As a principle, the taxation of unrealised gains is inconsistent with the general approach to taxing profits in our taxation system. It also misaligns the cash flow with the point of taxation. Taxing unrealised gains is likely to place superannuation funds under financial stress if they are forced to sell large, illiquid assets to fund a Division 296 liability because the member has insufficient funds outside superannuation to pay the tax. The measure should be redesigned to exclude the taxation of unrealised gains.

At the least, if the bill proceeds as drafted it is important that the proposed approach of imposing a tax on unrealised gains does not serve as a precedent for future tax and superannuation policy. The government should also consider ways to minimise the impacts of the mismatch between the cash flow and the tax liability. For example, Division 296 could contain an optional deferral mechanism that allows taxpayers to defer, with interest,

the payment of their Division 296 tax liability until the funds become available.

Threshold not indexed

The $3 million threshold is not currently proposed to be indexed. This means that, over time, more people are likely to be subject to Division 296 tax. It is important that all thresholds across our taxation and superannuation systems are indexed or regularly reviewed. Indexing the $3 million threshold would ensure that the threshold reflects true market conditions and does not inappropriately expose more than 0.5 per cent of all Australians to Division 296 tax (the government’s announcement on 28 February 2023 indicates that around 80,000 people will be affected by the measure in 2025–26).

Utilising losses

The draft bill proposes to allow taxpayers who are subject to Division 296 to carry forward negative superannuation earnings. This will provide some form of recognition of years where superannuation accounts have negative earnings. These losses would be able to be carried forward under Division 296 to be applied against future gains.

However, some circumstances will not permit the loss carried forward to be recognised or may result in inequitable outcomes. These include, but are not limited to:

  • Superannuation funds incurring large and unforeseen losses (for example, losses resulting from a severe recession or market crash) that exceed cumulative future gains.
  • Individuals who die after incurring a loss and are unable to recoup the loss or transfer it to their estate.

To resolve these outcomes, the draft bill could be revised to allow members to carry back losses and seek a refund of previously paid amounts of Division 296 tax. Such an approach would resolve the inequitable scenarios noted above.

Making information available

The draft explanatory memorandum states the ATO will calculate Division 296 liabilities and notify impacted taxpayers each year. This infers that the ATO will have the relevant information available to undertake these calculations, which raises the important question of whether, and if so how, this information will be made available to taxpayers and their advisers.

The underlying data should be made available to taxpayers and their advisers through the ATO’s online services to provide them with a means to verify the Commissioner’s calculations. Without this information, a significant cost and time burden will be imposed on taxpayers who want to verify or estimate a Division 296 liability.

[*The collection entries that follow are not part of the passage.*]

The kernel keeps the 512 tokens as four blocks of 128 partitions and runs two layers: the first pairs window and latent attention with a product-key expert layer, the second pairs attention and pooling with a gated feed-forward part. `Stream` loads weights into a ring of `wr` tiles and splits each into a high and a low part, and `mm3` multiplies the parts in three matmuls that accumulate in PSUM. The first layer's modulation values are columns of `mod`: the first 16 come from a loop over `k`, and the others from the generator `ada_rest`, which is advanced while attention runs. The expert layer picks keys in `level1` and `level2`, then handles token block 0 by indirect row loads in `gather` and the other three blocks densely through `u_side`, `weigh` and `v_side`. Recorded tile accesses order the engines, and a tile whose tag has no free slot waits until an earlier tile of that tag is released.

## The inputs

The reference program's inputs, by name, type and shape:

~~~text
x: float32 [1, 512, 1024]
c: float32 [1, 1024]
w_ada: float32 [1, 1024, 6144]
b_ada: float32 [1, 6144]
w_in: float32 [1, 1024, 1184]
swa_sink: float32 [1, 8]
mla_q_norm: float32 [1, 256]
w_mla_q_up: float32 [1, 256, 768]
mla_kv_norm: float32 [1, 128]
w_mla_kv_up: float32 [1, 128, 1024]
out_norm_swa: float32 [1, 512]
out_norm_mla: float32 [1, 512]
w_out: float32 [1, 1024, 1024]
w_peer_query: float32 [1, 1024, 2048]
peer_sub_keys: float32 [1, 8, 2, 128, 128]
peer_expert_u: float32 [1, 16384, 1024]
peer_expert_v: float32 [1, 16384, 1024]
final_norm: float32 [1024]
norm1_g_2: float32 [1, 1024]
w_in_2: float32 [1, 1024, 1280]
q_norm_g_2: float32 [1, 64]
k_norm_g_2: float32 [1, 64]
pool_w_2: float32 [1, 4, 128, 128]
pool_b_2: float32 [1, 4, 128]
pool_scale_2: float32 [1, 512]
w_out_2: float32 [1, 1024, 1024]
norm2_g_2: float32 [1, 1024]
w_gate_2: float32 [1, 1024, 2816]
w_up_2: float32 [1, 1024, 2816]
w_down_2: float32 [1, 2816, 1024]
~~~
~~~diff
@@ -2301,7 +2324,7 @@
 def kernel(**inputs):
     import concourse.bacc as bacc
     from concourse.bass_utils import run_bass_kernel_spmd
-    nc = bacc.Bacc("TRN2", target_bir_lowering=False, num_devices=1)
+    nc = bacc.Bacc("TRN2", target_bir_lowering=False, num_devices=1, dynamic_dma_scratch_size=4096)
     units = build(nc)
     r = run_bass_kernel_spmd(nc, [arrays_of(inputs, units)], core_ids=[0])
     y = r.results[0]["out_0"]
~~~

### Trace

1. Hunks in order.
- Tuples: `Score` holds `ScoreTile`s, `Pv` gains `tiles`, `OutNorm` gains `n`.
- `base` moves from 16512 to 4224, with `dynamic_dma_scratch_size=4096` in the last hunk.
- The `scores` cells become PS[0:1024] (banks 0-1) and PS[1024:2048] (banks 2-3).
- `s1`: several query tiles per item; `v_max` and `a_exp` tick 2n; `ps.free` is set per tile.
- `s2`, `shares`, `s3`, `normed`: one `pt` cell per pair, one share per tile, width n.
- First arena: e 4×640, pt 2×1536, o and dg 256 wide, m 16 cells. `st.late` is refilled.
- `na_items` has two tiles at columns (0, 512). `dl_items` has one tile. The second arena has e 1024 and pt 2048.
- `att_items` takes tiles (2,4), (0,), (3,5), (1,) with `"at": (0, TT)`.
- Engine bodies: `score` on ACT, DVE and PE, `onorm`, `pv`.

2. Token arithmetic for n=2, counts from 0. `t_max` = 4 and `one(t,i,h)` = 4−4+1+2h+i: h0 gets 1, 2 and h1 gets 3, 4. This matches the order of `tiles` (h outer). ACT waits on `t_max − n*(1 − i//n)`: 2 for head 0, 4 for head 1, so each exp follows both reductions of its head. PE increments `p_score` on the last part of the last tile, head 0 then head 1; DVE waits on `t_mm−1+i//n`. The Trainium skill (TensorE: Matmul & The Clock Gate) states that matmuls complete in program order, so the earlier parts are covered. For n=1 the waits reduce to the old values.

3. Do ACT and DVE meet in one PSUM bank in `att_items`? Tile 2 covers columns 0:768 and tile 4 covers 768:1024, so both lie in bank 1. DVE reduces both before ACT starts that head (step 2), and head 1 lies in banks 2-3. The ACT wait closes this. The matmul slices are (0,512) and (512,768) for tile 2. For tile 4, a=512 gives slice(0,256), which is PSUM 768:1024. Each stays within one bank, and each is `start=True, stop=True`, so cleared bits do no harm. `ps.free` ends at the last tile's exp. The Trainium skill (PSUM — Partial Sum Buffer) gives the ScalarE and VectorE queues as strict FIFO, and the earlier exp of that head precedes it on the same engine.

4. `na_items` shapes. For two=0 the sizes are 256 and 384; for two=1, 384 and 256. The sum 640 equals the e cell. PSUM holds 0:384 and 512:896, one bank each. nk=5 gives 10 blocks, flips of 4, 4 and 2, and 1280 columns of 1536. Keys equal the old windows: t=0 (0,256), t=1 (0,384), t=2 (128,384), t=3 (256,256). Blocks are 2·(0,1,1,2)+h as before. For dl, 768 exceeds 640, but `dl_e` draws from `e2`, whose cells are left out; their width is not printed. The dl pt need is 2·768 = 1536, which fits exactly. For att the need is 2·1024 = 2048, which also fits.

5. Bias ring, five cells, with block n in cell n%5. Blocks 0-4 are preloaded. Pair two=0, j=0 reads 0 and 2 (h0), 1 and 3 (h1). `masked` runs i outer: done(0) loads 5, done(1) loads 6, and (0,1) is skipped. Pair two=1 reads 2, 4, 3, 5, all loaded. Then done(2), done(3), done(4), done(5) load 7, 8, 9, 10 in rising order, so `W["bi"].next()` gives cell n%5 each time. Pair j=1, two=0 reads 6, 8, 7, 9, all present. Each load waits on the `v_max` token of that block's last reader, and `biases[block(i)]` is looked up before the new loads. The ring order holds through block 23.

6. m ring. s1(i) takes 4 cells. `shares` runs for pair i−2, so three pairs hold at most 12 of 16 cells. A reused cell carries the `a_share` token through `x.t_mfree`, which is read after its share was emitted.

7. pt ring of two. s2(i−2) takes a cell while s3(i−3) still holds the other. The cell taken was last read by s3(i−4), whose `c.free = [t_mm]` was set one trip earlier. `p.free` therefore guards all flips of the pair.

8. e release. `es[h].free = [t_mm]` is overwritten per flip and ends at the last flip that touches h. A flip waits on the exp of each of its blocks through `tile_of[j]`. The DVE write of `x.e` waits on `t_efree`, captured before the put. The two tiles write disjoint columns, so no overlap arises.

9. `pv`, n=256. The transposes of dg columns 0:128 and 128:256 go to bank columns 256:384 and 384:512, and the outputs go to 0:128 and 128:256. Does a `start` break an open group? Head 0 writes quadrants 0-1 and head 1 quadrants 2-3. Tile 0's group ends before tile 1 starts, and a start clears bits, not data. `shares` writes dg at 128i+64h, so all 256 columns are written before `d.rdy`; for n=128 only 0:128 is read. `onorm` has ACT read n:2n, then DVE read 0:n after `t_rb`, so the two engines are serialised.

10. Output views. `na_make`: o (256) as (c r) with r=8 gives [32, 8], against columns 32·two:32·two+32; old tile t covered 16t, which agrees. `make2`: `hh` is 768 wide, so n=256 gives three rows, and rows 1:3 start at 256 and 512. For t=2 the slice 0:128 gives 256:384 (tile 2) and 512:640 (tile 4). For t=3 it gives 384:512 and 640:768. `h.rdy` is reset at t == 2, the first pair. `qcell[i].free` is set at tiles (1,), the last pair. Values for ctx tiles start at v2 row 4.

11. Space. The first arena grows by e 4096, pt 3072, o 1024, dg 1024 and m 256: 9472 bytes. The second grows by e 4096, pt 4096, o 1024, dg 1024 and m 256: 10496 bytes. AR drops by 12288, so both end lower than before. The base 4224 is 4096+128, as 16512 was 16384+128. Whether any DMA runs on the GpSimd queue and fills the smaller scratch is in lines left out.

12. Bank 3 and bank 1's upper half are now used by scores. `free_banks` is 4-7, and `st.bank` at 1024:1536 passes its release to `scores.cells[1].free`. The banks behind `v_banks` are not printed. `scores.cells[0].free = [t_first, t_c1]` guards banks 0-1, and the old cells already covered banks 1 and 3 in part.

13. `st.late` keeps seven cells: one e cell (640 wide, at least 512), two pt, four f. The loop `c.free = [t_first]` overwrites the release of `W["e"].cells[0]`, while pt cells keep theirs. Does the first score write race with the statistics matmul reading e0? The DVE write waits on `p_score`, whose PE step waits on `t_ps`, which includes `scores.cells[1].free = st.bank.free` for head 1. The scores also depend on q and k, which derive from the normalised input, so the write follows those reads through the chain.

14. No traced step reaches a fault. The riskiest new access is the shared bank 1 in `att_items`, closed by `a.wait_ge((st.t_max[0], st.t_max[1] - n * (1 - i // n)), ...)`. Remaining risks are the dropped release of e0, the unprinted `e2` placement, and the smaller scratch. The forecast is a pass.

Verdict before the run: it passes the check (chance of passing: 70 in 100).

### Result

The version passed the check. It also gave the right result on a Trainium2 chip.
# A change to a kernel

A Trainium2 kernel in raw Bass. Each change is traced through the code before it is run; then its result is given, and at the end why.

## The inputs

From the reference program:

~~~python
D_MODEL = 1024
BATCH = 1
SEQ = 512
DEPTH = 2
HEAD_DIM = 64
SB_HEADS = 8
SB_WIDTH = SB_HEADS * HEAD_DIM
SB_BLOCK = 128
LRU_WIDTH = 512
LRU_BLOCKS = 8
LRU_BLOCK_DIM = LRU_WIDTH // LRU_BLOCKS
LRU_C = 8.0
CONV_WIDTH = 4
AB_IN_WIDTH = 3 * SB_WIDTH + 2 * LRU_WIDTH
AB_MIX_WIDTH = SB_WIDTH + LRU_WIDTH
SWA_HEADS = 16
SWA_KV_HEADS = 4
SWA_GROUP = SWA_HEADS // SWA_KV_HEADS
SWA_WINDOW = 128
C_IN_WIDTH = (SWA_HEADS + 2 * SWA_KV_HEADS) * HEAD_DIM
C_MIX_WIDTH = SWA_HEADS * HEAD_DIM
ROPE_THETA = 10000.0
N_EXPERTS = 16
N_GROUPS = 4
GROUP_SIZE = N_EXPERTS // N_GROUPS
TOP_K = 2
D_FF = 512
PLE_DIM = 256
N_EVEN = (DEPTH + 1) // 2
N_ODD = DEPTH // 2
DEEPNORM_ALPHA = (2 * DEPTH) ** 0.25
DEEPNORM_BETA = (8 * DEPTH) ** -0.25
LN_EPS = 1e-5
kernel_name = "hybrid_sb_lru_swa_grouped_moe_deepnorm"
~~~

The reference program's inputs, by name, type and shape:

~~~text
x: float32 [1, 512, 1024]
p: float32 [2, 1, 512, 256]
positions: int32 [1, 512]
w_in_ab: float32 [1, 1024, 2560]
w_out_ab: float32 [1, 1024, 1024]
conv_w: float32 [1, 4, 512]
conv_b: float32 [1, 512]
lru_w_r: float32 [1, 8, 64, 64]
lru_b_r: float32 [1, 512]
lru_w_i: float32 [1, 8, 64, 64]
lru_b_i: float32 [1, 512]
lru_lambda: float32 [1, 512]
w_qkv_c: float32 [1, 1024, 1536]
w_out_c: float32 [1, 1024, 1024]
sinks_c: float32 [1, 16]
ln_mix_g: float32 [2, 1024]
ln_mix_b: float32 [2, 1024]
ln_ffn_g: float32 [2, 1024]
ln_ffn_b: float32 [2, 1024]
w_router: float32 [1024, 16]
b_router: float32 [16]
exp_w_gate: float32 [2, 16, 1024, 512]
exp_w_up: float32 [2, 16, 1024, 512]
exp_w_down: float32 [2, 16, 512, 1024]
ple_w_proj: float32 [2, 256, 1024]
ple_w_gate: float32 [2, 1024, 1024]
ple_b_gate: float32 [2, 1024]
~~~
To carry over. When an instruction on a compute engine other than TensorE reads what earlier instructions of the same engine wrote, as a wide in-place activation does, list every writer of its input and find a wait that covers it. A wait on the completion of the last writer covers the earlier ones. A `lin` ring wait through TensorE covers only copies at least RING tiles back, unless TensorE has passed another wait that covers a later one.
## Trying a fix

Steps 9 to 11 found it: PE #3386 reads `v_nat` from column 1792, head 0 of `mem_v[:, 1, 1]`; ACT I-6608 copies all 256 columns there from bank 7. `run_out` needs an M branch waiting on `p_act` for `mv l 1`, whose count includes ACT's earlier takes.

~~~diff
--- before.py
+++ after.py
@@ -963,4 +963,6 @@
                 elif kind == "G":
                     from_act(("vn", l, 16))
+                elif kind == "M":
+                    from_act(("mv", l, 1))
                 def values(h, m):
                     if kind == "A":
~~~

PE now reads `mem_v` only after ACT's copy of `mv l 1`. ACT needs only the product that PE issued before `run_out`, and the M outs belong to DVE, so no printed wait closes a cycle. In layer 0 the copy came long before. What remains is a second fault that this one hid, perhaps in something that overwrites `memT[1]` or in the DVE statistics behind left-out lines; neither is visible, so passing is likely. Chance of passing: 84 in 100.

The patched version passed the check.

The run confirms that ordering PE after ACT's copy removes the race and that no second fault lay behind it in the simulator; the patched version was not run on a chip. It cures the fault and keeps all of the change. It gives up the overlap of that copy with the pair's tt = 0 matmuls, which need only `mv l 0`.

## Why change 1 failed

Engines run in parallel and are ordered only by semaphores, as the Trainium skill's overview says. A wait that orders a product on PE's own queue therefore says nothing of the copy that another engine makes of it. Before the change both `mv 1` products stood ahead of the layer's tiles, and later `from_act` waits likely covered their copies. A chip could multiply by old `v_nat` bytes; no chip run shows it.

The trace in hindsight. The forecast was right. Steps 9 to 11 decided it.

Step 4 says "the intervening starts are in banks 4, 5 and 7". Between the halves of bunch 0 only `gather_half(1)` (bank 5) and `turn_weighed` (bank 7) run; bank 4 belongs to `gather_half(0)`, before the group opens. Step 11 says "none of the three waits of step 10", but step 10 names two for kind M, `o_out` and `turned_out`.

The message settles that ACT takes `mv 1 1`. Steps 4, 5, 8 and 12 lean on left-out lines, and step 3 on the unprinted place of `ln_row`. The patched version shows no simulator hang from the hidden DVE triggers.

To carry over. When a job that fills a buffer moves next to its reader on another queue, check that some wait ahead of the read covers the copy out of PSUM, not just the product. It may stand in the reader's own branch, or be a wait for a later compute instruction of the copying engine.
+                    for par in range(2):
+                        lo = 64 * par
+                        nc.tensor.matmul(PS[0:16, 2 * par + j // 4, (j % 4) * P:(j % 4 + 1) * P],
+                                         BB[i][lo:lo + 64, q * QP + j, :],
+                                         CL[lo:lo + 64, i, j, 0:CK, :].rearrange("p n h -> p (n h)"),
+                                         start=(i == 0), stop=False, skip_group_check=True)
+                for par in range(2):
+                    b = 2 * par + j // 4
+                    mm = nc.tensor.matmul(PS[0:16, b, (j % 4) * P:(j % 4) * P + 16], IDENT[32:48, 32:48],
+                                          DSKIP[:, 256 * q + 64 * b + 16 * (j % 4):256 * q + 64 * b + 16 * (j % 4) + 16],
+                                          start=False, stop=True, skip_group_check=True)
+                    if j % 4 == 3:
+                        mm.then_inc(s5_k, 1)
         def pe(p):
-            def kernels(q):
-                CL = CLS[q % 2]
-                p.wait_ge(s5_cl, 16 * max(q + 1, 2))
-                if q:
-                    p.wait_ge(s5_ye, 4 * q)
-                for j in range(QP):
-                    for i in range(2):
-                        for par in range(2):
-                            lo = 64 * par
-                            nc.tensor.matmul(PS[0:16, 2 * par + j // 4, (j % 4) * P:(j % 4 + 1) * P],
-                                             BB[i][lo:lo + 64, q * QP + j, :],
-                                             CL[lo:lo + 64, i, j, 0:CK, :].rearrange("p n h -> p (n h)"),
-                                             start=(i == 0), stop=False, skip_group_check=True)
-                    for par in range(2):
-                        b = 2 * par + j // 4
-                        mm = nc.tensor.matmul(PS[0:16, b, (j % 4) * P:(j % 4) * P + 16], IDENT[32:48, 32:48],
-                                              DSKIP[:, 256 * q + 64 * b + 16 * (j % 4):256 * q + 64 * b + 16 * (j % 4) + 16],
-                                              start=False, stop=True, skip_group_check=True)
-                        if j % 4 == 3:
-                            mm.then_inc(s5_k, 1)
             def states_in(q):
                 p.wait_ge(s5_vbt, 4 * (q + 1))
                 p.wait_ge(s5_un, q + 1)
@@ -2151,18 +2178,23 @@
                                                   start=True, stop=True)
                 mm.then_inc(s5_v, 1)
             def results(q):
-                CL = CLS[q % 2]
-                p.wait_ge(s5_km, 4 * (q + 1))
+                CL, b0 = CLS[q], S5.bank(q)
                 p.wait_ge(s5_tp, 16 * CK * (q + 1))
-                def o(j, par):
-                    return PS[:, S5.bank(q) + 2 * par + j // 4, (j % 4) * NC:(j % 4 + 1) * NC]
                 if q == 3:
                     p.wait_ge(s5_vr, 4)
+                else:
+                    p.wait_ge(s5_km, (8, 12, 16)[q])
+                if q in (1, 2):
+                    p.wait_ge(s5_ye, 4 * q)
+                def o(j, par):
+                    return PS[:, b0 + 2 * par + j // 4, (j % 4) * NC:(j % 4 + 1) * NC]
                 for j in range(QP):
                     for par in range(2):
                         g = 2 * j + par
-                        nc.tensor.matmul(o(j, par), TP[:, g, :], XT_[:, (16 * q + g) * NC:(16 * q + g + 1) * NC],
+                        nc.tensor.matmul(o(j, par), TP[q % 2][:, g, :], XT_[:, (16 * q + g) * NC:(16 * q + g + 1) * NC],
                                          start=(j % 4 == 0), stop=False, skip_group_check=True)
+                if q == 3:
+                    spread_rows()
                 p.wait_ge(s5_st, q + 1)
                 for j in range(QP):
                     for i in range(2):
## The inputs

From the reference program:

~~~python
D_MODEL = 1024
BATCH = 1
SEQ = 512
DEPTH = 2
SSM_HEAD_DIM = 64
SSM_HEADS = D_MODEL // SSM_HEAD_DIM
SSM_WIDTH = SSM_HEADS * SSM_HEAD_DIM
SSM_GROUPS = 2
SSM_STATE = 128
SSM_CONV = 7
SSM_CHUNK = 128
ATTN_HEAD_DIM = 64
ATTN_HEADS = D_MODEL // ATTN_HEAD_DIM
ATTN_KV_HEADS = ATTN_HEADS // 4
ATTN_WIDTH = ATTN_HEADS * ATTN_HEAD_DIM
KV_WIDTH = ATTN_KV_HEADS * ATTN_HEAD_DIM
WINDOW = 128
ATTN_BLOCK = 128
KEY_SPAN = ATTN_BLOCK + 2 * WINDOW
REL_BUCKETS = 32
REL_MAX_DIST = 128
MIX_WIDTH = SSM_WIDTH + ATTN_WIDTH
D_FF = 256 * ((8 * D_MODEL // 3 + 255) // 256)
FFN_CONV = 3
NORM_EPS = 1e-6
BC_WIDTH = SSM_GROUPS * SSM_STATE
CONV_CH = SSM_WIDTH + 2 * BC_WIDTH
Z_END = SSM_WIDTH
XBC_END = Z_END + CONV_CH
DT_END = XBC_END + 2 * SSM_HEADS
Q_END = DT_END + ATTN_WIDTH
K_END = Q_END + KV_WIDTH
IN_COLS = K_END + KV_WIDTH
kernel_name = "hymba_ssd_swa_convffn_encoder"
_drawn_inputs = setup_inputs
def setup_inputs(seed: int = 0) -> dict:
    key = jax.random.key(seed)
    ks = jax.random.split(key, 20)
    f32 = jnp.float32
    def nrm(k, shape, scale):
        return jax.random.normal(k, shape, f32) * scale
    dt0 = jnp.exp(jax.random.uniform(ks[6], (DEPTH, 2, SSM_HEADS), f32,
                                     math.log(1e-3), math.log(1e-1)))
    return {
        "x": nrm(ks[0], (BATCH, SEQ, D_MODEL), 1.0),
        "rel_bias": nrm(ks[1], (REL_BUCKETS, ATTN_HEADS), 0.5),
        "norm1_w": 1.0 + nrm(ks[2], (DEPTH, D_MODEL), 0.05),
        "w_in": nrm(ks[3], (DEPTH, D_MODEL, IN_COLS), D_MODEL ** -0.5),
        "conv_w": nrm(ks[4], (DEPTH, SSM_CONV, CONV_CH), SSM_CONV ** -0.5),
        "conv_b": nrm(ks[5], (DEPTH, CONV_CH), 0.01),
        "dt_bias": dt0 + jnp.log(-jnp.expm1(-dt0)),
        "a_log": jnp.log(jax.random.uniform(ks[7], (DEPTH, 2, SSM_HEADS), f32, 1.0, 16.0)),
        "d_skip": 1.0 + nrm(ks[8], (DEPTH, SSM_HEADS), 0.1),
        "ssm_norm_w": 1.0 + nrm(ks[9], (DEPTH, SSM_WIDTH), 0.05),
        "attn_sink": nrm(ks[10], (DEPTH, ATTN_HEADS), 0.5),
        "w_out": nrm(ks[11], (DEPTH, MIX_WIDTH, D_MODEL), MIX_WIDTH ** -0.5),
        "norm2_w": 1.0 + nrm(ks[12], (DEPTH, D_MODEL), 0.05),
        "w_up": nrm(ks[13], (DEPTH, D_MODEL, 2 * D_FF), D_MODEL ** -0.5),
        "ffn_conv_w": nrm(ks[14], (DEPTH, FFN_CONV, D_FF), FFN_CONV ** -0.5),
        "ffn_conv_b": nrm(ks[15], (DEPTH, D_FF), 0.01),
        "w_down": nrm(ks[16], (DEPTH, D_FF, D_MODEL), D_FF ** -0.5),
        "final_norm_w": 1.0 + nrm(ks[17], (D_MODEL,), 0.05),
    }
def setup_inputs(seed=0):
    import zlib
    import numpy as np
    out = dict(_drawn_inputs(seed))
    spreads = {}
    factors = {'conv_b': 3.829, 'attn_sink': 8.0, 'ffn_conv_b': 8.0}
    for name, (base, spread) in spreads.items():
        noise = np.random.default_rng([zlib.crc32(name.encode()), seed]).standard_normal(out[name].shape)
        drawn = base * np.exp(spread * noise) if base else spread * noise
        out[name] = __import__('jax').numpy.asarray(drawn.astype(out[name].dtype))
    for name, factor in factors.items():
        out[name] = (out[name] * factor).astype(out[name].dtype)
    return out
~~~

Making the information available will also be of use to advisers who are engaged to provide taxpayers with accurate and timely investment and planning advice.

Final comments

The consultation for the draft bill and draft explanatory memorandum concluded on 18 October. We await further progress and hope that the key issues and concerns raised by the professional associations and industry are addressed before the enabling bill is introduced into parliament.

Robyn Jacobson is a senior advocate at the Tax Institute.